Sin ir más lejos, en Castilla y León, comunidad vecina que también gobierna el Partido Popular, tendrá el próximo curso hasta cuatro facultades de Medicina. A las de Salamanca y Valladolid se sumarán las de León y Burgos. Allí el presidente Alfonso Fernández Mañueco no percibe los mismos problemas sobre la coexistencia de varias facultades —hasta cuatro para una población de 2,4 millones de habitantes frente a una facultad para los casi tres millones de Galicia— que se han advertido aquí. A tenor de lo escuchado por los respectivos gobiernos autonómicos, estamos ante dos formas de afrontar un mismo problema, de entender y dar salida a las demandas de los territorios que conforman una autonomía. El tiempo dirá cuál es la más acertada.

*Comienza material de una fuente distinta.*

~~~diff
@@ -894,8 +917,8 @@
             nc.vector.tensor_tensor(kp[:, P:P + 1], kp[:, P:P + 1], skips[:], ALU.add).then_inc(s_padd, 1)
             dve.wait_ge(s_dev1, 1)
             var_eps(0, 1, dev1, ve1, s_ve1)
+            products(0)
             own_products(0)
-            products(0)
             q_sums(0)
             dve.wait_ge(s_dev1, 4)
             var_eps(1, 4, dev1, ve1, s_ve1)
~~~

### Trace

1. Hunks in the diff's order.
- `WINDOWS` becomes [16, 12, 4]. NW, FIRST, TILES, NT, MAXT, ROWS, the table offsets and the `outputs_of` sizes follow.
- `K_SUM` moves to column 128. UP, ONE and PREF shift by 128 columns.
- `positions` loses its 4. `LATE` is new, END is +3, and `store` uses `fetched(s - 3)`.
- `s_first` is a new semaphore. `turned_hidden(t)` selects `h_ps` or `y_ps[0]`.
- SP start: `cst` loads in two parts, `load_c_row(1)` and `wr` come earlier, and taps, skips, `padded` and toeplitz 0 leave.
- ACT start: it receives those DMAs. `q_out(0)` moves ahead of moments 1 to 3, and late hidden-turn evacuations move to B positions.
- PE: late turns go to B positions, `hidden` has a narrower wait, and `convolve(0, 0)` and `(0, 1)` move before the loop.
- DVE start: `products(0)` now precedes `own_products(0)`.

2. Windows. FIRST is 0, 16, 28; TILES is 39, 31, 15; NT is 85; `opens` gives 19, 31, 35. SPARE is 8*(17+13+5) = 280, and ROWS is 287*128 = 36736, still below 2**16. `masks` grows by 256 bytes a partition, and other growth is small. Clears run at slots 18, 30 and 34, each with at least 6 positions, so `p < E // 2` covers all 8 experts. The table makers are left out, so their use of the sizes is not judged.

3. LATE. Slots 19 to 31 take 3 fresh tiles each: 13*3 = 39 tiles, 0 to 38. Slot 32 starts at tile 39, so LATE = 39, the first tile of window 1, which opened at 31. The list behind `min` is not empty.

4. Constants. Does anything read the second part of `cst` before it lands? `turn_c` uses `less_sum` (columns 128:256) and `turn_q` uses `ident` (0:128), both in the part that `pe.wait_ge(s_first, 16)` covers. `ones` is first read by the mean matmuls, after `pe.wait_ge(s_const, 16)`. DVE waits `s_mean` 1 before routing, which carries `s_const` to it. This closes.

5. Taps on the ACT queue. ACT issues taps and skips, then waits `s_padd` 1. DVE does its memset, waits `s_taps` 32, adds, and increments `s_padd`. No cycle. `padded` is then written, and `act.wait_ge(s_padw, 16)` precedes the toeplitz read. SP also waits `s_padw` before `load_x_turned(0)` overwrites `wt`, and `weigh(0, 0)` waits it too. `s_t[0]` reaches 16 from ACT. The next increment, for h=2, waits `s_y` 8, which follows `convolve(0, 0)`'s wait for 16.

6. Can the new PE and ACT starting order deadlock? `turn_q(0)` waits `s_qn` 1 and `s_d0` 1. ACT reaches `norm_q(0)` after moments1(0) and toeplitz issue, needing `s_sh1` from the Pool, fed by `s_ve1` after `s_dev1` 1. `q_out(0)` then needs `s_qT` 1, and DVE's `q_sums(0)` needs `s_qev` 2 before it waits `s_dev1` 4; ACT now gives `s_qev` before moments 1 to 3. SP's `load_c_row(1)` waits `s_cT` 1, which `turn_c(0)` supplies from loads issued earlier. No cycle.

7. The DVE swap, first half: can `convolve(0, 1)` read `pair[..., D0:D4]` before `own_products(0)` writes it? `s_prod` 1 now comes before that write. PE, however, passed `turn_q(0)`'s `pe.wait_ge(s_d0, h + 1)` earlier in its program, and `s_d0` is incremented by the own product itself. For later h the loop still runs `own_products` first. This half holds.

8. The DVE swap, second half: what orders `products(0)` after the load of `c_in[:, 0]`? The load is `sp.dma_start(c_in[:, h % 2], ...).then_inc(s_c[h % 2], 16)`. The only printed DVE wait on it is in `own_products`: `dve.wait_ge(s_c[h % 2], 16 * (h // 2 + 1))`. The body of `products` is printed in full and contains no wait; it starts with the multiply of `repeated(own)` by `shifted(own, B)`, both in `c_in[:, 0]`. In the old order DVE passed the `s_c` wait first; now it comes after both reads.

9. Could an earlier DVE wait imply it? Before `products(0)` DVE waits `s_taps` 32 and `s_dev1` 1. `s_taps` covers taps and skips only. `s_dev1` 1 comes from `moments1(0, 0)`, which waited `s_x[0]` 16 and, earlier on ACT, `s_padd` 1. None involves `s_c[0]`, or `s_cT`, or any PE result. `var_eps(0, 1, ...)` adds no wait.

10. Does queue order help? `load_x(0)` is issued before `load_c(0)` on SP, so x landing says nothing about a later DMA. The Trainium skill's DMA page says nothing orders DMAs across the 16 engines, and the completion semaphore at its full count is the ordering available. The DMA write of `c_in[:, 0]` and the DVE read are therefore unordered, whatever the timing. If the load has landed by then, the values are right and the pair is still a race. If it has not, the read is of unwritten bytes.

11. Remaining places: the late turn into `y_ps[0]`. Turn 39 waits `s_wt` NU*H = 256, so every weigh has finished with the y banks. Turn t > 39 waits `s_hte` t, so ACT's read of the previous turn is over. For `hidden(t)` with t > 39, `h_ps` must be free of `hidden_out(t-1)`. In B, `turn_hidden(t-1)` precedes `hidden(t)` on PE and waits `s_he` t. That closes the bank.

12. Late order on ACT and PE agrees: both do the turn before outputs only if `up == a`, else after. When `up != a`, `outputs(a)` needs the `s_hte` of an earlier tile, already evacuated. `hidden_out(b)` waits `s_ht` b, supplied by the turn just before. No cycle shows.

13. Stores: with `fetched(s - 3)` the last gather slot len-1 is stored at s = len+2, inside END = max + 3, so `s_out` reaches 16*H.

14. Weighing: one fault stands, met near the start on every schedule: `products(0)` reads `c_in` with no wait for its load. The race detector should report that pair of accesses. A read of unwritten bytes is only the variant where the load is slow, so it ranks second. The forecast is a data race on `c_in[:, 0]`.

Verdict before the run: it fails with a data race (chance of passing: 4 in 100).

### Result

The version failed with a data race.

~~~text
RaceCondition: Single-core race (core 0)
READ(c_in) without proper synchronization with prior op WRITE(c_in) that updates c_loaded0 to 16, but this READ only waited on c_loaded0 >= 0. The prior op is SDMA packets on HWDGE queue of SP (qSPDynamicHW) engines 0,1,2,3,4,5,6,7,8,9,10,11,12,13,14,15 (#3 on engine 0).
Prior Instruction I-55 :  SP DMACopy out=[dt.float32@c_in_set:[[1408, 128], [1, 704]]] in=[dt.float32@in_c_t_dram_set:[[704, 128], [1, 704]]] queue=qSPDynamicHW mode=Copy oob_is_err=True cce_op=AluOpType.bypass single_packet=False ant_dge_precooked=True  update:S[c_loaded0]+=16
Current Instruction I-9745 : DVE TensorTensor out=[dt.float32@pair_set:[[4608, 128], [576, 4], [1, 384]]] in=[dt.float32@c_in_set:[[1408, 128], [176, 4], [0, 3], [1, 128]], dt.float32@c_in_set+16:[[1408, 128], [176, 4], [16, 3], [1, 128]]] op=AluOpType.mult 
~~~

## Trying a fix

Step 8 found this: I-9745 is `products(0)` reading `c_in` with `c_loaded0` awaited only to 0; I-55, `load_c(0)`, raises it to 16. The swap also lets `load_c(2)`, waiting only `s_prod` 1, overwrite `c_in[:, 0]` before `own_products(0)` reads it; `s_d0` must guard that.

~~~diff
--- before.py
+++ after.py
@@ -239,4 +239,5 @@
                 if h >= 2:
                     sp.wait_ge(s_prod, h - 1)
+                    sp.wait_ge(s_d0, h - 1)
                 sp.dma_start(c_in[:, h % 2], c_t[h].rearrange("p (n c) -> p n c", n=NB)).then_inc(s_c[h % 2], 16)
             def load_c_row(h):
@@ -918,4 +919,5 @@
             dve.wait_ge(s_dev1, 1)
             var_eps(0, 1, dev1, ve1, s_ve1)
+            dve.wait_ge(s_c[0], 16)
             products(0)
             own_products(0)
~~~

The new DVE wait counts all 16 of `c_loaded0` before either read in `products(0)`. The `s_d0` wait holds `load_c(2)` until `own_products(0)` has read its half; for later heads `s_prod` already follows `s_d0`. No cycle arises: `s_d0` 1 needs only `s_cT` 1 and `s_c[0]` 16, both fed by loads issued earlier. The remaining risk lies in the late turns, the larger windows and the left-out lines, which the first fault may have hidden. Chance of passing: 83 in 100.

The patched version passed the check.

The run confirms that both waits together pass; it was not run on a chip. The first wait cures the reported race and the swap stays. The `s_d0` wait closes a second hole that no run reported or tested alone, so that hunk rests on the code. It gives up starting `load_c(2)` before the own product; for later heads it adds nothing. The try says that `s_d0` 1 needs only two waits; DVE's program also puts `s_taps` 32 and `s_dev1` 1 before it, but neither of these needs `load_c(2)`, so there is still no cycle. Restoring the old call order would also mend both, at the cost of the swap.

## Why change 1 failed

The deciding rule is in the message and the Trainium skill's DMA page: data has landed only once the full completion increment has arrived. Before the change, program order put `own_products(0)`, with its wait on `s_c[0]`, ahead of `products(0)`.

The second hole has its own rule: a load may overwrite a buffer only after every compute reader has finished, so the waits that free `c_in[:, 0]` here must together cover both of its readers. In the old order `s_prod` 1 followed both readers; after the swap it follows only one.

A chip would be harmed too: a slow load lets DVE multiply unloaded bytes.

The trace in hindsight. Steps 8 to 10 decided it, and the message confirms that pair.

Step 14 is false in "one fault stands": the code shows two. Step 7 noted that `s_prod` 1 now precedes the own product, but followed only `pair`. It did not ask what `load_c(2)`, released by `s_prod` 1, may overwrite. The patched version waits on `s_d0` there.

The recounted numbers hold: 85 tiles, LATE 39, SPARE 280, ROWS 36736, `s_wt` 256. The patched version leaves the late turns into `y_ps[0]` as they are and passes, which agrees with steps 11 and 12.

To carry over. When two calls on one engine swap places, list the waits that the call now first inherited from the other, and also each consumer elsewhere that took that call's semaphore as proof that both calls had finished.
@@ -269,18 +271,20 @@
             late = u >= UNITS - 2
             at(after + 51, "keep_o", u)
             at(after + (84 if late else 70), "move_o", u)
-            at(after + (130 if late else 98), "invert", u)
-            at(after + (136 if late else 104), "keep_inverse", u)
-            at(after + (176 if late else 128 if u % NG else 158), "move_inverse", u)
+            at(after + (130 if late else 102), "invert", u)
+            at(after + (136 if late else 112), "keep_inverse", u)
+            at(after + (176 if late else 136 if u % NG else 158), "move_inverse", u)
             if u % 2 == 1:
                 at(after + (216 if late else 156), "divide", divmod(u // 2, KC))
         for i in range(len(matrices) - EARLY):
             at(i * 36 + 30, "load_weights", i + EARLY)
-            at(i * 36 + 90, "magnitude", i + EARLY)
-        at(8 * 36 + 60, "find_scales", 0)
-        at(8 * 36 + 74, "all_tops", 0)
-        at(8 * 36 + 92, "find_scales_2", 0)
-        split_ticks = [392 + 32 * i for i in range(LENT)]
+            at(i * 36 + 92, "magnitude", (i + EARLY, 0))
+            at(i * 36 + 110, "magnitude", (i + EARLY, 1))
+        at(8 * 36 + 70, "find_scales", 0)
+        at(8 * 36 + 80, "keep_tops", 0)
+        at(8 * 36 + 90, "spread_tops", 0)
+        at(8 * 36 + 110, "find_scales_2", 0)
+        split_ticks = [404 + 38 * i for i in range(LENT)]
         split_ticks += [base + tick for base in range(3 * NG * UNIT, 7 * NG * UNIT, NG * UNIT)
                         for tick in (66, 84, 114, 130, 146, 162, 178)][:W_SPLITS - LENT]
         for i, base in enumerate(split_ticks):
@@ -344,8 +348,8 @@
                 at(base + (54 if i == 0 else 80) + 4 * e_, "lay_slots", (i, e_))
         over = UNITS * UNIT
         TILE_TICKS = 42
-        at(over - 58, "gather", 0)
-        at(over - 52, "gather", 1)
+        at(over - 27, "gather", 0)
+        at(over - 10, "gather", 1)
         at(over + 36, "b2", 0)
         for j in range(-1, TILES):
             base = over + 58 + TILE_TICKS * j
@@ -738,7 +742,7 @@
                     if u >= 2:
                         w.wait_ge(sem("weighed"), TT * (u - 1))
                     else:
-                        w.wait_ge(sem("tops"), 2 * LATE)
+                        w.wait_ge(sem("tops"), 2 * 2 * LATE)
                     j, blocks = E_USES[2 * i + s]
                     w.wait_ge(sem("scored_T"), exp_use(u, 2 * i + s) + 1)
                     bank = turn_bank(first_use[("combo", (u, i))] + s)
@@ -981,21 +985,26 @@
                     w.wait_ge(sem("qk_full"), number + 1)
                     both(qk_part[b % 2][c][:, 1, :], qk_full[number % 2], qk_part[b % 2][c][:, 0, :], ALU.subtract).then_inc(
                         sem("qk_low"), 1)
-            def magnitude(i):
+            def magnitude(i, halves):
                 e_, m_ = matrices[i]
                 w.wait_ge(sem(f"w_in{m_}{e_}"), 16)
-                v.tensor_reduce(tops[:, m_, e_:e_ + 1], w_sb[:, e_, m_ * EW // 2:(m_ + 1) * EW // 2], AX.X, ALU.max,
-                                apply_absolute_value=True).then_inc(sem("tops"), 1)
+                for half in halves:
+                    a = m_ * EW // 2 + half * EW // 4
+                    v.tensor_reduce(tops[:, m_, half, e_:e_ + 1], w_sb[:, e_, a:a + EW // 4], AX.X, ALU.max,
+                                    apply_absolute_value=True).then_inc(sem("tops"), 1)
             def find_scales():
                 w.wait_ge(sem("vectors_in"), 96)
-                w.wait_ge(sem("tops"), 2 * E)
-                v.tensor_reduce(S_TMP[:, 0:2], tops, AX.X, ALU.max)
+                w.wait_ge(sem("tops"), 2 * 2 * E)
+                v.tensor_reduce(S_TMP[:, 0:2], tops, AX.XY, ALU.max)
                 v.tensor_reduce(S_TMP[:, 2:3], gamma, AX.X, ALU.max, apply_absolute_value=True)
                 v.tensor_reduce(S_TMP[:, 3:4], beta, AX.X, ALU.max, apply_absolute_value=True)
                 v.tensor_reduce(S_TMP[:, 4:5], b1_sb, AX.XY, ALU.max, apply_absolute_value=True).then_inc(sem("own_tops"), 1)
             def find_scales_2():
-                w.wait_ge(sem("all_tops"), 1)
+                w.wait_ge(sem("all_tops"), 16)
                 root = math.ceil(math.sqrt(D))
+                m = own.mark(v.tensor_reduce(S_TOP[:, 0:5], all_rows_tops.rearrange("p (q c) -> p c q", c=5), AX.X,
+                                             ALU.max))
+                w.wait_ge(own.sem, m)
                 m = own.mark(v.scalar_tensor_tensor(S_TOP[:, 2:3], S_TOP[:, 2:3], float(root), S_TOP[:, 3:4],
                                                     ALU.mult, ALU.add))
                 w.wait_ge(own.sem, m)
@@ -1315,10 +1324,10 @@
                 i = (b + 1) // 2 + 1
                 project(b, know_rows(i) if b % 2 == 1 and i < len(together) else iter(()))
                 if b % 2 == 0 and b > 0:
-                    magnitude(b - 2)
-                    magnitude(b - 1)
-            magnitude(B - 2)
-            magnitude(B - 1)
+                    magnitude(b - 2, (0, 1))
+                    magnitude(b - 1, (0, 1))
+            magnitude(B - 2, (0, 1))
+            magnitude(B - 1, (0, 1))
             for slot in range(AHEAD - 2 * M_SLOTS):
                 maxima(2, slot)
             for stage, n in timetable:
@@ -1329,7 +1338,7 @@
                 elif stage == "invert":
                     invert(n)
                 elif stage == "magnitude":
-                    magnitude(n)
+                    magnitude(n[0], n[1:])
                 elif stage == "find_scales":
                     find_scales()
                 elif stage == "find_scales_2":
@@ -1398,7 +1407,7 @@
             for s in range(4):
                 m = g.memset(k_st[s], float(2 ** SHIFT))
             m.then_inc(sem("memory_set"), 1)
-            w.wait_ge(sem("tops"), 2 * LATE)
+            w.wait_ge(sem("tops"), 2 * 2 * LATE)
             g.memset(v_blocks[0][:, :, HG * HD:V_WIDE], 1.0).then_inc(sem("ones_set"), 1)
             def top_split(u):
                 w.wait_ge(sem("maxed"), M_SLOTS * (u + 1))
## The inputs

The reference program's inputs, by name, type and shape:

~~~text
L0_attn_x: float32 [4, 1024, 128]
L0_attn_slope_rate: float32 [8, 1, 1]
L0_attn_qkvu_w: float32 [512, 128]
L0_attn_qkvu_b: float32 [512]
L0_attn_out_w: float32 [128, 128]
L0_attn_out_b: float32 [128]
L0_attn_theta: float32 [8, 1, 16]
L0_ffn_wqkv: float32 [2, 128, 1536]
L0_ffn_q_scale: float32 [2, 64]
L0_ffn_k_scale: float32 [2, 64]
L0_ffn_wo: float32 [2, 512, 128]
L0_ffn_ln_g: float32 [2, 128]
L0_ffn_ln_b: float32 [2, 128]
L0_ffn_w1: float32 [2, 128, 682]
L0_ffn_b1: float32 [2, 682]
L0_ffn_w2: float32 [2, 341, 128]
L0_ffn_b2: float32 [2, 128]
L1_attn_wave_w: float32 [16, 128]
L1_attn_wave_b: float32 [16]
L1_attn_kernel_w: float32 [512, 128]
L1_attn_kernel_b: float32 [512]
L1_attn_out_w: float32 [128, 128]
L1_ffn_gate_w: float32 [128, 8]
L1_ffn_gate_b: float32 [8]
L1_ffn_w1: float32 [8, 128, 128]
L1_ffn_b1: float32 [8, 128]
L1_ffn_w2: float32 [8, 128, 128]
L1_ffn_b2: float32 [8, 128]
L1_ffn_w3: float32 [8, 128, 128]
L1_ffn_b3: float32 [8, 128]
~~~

Tras el acuerdo de los rectores, que vence el 31 de agosto de 2029, la cuestión no es si la Universidad de Vigo, y por extensión todo el territorio que la acoge y la nutre, tendrá más que antes. La respuesta es clara: tendrá más. La verdadera cuestión es, si después de este pacto alcanzado con fórceps y sin la convicción plena de sus firmantes, Vigo y sus ciudadanos reciben lo que se merecen. La clave es si la firma es el fin de la guerra de Medicina. Si, en definitiva, estamos ante una estación termini o ante una estación de paso.